■ To do
Begin at the line containing "m = jnp.mean(x, axis=axis, keepdims=True)" in the data below and go on through the line containing "kernel_name = 'mk_adaln_ffn_d1_seqx_r2_4e4282'", repeating each line exactly; include both ends and no other line.

■ Extracted records
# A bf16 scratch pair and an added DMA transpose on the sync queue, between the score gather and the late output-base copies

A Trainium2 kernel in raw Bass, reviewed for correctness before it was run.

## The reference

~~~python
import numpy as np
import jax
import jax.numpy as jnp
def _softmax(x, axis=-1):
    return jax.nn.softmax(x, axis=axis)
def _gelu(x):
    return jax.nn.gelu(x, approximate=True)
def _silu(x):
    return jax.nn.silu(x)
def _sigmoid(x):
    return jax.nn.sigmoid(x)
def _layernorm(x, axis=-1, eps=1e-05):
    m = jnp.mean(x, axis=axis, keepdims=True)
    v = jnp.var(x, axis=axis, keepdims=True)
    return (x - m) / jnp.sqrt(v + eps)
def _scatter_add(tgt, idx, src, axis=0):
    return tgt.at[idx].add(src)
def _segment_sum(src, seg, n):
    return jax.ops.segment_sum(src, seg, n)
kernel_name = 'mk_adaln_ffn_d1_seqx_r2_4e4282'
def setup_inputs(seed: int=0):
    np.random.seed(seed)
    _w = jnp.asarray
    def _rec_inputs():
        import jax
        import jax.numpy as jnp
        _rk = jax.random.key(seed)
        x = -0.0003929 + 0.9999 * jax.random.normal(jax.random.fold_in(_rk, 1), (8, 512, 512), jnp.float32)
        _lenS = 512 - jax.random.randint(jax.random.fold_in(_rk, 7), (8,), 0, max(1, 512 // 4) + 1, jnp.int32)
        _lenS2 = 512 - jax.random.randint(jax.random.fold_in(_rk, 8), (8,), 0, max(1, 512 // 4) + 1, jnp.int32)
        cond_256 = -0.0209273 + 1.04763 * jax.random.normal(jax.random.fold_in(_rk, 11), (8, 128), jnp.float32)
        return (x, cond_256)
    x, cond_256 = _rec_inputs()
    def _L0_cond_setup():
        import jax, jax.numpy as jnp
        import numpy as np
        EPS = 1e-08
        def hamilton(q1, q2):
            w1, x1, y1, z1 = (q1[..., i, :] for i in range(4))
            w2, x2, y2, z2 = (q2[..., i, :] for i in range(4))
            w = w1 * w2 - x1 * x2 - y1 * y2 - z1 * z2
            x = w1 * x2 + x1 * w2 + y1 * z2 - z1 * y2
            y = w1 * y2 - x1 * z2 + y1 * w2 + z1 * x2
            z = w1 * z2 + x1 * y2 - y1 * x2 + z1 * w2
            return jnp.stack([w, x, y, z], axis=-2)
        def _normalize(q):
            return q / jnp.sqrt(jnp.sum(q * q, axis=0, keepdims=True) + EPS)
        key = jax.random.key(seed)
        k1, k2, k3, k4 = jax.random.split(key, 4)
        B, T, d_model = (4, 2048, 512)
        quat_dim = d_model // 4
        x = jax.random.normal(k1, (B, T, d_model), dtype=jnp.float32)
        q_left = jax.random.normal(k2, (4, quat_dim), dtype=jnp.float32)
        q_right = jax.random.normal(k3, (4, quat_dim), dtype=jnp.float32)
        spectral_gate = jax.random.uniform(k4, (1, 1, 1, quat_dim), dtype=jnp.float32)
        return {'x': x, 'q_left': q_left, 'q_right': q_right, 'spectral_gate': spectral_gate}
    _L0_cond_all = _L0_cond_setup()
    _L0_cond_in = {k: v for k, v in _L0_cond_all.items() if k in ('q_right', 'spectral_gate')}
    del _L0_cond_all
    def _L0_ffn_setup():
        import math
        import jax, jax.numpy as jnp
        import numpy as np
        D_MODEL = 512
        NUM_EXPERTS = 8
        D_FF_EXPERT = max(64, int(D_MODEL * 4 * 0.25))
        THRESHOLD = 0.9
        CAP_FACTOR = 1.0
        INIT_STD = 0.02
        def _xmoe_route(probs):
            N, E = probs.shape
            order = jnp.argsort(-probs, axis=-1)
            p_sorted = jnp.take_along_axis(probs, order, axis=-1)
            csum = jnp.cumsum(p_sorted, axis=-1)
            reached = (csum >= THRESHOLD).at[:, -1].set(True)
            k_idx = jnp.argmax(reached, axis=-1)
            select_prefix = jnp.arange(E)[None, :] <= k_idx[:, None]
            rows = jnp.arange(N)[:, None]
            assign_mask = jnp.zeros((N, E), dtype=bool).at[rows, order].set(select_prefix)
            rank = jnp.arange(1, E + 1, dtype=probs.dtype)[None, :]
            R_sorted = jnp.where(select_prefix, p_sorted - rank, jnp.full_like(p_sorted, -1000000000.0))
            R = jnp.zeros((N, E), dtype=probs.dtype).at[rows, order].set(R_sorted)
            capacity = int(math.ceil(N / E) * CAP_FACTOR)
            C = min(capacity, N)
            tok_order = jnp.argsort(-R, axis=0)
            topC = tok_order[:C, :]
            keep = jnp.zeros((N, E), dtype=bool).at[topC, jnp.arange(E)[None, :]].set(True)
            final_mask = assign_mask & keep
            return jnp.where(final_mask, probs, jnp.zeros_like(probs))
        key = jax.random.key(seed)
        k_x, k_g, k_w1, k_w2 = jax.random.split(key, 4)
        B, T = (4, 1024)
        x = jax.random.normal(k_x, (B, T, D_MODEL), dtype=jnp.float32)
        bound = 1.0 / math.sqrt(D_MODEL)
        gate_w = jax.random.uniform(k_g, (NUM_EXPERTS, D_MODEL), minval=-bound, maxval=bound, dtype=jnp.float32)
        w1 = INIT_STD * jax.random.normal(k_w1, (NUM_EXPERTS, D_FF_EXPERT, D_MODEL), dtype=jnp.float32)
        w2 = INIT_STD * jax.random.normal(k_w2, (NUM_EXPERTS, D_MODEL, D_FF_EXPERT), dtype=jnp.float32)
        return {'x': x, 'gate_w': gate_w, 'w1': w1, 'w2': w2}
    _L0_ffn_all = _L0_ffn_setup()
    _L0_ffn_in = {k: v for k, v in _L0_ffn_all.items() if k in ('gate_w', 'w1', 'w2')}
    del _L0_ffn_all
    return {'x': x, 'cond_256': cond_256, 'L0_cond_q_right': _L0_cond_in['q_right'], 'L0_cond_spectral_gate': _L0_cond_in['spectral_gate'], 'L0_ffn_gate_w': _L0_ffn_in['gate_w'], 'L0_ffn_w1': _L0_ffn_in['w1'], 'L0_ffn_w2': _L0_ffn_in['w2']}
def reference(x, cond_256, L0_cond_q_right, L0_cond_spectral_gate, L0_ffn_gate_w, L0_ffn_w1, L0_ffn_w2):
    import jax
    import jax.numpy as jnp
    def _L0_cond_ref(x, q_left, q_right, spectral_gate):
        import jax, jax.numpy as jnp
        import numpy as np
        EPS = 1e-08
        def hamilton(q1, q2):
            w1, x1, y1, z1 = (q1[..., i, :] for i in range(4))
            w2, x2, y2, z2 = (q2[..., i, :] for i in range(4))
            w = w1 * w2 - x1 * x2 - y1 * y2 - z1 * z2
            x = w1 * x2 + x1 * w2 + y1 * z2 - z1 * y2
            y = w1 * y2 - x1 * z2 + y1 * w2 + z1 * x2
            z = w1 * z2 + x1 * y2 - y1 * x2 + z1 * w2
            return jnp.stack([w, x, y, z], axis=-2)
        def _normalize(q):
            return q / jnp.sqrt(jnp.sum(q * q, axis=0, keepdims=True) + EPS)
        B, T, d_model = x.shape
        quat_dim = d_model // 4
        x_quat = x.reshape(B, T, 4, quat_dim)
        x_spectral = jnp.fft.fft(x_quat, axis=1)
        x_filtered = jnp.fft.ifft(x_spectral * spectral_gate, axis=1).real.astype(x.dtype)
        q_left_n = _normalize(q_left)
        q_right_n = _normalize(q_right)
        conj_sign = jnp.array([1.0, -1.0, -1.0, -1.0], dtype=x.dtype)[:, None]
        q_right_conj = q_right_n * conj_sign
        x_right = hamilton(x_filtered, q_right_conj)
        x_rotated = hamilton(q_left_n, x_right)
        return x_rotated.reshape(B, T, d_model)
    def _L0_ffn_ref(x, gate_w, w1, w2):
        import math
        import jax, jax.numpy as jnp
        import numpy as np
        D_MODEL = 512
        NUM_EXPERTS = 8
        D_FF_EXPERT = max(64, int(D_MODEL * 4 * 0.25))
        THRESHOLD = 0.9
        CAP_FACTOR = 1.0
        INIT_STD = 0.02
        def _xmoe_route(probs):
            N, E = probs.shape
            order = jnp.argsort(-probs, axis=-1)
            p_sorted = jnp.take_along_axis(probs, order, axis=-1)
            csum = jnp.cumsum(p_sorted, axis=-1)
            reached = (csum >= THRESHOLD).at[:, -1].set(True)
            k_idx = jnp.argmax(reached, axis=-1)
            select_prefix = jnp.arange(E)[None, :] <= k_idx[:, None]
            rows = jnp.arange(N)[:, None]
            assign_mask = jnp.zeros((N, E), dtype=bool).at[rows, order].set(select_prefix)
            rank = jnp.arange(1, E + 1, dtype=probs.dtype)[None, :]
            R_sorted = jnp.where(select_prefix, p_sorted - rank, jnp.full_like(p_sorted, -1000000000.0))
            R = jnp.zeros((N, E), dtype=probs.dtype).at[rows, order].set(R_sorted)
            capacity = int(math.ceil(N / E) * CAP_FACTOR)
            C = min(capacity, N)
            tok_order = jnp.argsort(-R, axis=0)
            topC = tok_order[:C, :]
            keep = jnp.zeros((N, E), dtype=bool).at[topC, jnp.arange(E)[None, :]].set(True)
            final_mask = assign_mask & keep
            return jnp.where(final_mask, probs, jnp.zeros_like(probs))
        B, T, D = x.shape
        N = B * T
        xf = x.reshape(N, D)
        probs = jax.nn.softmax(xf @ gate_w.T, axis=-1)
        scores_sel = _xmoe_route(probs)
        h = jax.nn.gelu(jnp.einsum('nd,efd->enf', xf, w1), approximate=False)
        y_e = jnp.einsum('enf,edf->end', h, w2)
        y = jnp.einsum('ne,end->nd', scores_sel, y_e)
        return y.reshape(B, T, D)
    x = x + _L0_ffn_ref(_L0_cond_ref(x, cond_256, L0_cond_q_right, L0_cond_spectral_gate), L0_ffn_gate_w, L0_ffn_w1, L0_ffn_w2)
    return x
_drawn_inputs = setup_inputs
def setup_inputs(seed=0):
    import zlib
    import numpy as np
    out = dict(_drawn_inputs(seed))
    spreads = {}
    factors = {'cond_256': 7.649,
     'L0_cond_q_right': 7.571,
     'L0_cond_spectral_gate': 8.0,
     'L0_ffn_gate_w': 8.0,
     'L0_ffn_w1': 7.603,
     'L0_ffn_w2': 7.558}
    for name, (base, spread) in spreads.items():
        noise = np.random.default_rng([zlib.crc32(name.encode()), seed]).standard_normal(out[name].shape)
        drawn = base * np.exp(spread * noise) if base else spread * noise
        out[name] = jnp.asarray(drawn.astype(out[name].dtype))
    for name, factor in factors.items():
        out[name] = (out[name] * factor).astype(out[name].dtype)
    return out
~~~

■ Task answer
    m = jnp.mean(x, axis=axis, keepdims=True)
    v = jnp.var(x, axis=axis, keepdims=True)
    return (x - m) / jnp.sqrt(v + eps)
def _scatter_add(tgt, idx, src, axis=0):
    return tgt.at[idx].add(src)
def _segment_sum(src, seg, n):
    return jax.ops.segment_sum(src, seg, n)
kernel_name = 'mk_adaln_ffn_d1_seqx_r2_4e4282'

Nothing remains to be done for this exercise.